* _Exercise data_:
====================
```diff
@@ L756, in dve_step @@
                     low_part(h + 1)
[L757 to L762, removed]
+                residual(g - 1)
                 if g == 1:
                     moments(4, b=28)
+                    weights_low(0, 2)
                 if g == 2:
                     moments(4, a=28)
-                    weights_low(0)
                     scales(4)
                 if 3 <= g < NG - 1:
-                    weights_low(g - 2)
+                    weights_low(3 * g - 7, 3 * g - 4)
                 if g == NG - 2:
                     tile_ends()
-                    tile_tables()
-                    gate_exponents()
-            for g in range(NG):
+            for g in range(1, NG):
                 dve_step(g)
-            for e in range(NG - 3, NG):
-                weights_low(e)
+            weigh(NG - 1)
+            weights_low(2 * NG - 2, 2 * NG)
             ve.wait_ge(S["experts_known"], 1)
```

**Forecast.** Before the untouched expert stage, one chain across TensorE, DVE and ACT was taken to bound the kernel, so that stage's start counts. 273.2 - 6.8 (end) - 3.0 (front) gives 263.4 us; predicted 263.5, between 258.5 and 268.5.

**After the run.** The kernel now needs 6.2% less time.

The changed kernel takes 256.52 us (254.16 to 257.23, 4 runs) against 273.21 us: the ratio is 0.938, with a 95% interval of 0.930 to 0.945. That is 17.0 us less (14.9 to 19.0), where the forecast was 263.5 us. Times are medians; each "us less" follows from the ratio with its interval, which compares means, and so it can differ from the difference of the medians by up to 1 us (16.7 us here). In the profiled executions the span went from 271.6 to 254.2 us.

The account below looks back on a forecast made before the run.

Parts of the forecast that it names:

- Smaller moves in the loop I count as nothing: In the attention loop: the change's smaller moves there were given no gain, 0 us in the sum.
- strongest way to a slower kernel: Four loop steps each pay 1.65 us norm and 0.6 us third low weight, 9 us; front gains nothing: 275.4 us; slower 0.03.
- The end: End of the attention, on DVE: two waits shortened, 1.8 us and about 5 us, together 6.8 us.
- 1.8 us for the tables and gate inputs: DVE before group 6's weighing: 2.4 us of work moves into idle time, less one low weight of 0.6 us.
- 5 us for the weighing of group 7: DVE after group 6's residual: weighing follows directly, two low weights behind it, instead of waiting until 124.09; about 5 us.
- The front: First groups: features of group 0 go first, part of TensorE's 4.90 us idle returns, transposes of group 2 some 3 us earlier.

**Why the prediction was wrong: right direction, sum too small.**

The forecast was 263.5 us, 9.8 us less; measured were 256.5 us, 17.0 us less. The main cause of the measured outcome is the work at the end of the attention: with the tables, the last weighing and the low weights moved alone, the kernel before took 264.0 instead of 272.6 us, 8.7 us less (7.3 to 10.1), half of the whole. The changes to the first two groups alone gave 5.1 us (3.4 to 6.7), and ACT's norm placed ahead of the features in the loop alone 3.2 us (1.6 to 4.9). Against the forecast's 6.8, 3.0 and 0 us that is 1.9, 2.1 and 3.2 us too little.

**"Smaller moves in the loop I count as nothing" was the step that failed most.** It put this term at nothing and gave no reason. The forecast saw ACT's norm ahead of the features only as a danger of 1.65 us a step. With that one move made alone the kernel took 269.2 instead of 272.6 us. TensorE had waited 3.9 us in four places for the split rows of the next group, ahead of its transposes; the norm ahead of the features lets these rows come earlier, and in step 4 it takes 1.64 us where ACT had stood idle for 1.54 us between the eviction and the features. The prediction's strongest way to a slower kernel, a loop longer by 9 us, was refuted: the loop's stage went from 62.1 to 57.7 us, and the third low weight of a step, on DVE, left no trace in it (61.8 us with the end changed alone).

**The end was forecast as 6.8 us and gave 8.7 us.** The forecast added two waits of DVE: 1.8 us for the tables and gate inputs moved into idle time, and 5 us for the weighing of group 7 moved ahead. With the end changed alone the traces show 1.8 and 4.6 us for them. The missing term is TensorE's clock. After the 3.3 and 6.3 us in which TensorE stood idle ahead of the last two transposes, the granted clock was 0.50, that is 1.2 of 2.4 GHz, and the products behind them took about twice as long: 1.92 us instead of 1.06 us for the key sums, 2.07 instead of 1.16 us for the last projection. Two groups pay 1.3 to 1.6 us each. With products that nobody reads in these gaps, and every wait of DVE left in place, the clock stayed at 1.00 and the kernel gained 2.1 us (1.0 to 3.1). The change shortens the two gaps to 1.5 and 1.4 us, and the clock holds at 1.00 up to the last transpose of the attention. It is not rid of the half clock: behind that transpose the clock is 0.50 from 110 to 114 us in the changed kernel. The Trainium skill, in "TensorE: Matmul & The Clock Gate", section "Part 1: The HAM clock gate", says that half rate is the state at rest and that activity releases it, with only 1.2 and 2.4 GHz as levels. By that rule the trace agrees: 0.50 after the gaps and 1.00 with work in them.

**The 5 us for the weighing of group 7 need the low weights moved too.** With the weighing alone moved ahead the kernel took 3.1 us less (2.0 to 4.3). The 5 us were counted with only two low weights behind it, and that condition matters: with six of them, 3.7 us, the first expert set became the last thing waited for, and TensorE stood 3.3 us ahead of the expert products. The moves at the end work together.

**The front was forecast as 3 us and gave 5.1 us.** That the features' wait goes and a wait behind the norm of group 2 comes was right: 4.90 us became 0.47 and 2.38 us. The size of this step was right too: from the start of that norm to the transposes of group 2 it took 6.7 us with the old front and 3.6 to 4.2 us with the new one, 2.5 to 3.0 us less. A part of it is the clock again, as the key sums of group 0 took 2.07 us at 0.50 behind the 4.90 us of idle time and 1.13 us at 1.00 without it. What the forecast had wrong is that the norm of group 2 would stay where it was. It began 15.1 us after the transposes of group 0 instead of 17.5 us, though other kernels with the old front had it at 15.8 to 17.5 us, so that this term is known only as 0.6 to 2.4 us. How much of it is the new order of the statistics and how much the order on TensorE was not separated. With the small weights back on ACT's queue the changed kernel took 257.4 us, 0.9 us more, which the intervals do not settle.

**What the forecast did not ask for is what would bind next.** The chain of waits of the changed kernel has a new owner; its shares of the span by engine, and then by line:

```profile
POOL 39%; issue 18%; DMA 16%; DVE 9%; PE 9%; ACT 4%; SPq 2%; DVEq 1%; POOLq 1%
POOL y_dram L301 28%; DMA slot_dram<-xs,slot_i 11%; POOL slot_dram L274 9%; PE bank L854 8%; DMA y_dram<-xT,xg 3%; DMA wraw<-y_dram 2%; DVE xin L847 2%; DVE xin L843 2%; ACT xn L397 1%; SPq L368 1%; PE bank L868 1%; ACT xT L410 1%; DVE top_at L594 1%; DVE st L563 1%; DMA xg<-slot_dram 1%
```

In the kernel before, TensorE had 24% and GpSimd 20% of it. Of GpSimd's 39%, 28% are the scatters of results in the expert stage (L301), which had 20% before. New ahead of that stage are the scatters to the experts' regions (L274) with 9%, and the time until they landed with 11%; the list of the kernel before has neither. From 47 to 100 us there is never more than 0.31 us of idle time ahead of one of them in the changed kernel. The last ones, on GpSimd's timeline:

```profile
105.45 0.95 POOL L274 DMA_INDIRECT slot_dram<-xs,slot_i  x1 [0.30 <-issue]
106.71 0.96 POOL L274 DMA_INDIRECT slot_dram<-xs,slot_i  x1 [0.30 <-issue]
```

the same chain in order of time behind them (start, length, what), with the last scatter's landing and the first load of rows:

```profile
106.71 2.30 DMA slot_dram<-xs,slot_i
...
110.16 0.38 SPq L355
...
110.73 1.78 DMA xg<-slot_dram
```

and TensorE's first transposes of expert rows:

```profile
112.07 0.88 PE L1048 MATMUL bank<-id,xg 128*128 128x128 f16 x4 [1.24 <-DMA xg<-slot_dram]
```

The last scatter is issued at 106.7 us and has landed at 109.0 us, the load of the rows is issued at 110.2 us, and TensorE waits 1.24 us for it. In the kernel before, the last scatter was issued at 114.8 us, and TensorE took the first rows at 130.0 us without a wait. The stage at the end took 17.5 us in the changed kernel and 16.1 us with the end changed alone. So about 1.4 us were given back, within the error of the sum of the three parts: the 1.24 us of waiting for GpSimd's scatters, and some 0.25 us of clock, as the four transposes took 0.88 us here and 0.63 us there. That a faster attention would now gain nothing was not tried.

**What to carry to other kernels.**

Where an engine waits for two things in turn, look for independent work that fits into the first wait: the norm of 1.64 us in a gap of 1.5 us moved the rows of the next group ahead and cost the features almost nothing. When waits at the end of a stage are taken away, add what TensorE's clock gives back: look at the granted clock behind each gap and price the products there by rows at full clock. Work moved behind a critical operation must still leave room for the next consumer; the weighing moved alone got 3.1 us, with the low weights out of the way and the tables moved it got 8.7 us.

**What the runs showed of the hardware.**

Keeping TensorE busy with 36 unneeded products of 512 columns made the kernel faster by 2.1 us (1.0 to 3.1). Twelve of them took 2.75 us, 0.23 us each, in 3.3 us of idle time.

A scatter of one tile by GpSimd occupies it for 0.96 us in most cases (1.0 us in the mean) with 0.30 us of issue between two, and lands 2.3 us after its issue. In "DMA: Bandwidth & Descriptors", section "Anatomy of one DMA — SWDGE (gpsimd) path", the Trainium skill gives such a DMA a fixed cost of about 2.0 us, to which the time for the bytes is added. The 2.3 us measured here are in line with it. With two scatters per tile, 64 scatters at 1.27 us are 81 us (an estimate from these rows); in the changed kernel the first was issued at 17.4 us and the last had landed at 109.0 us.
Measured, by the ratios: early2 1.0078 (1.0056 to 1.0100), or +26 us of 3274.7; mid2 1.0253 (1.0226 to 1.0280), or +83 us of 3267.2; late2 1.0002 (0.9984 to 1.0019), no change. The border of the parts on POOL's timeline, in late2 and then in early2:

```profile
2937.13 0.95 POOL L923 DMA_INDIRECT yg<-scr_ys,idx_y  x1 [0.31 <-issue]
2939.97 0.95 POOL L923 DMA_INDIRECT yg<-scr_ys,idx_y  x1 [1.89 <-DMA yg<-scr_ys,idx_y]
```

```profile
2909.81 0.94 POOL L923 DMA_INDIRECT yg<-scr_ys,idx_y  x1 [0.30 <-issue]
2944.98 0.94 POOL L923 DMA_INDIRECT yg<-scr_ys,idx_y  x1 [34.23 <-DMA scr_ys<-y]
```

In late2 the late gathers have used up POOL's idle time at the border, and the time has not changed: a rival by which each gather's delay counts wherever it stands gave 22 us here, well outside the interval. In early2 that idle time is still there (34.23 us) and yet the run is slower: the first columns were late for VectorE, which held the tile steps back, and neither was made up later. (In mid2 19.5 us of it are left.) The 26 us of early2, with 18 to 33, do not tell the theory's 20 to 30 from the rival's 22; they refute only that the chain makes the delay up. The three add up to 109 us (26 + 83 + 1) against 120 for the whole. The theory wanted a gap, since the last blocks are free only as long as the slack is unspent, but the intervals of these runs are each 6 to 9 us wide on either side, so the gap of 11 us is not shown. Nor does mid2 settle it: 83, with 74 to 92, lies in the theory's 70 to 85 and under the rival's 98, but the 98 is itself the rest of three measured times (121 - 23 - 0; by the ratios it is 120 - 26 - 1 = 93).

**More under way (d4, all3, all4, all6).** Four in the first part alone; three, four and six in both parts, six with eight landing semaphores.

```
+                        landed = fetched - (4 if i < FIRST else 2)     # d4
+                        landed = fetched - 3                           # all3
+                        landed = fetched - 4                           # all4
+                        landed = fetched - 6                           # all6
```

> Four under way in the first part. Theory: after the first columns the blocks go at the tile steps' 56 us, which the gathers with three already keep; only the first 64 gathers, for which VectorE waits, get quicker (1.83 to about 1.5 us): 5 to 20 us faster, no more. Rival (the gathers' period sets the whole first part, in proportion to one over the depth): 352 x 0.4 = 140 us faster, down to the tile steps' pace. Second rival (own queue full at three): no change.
====================
* _Aim of the exercise_: Write out exactly the lines from the beginning of the material above through the line with "6.2% less time.", including both and omitting all others.

* _Exercise output_:
```diff
@@ L756, in dve_step @@
                     low_part(h + 1)
[L757 to L762, removed]
+                residual(g - 1)
                 if g == 1:
                     moments(4, b=28)
+                    weights_low(0, 2)
                 if g == 2:
                     moments(4, a=28)
-                    weights_low(0)
                     scales(4)
                 if 3 <= g < NG - 1:
-                    weights_low(g - 2)
+                    weights_low(3 * g - 7, 3 * g - 4)
                 if g == NG - 2:
                     tile_ends()
-                    tile_tables()
-                    gate_exponents()
-            for g in range(NG):
+            for g in range(1, NG):
                 dve_step(g)
-            for e in range(NG - 3, NG):
-                weights_low(e)
+            weigh(NG - 1)
+            weights_low(2 * NG - 2, 2 * NG)
             ve.wait_ge(S["experts_known"], 1)
```

**Forecast.** Before the untouched expert stage, one chain across TensorE, DVE and ACT was taken to bound the kernel, so that stage's start counts. 273.2 - 6.8 (end) - 3.0 (front) gives 263.4 us; predicted 263.5, between 258.5 and 268.5.

**After the run.** The kernel now needs 6.2% less time.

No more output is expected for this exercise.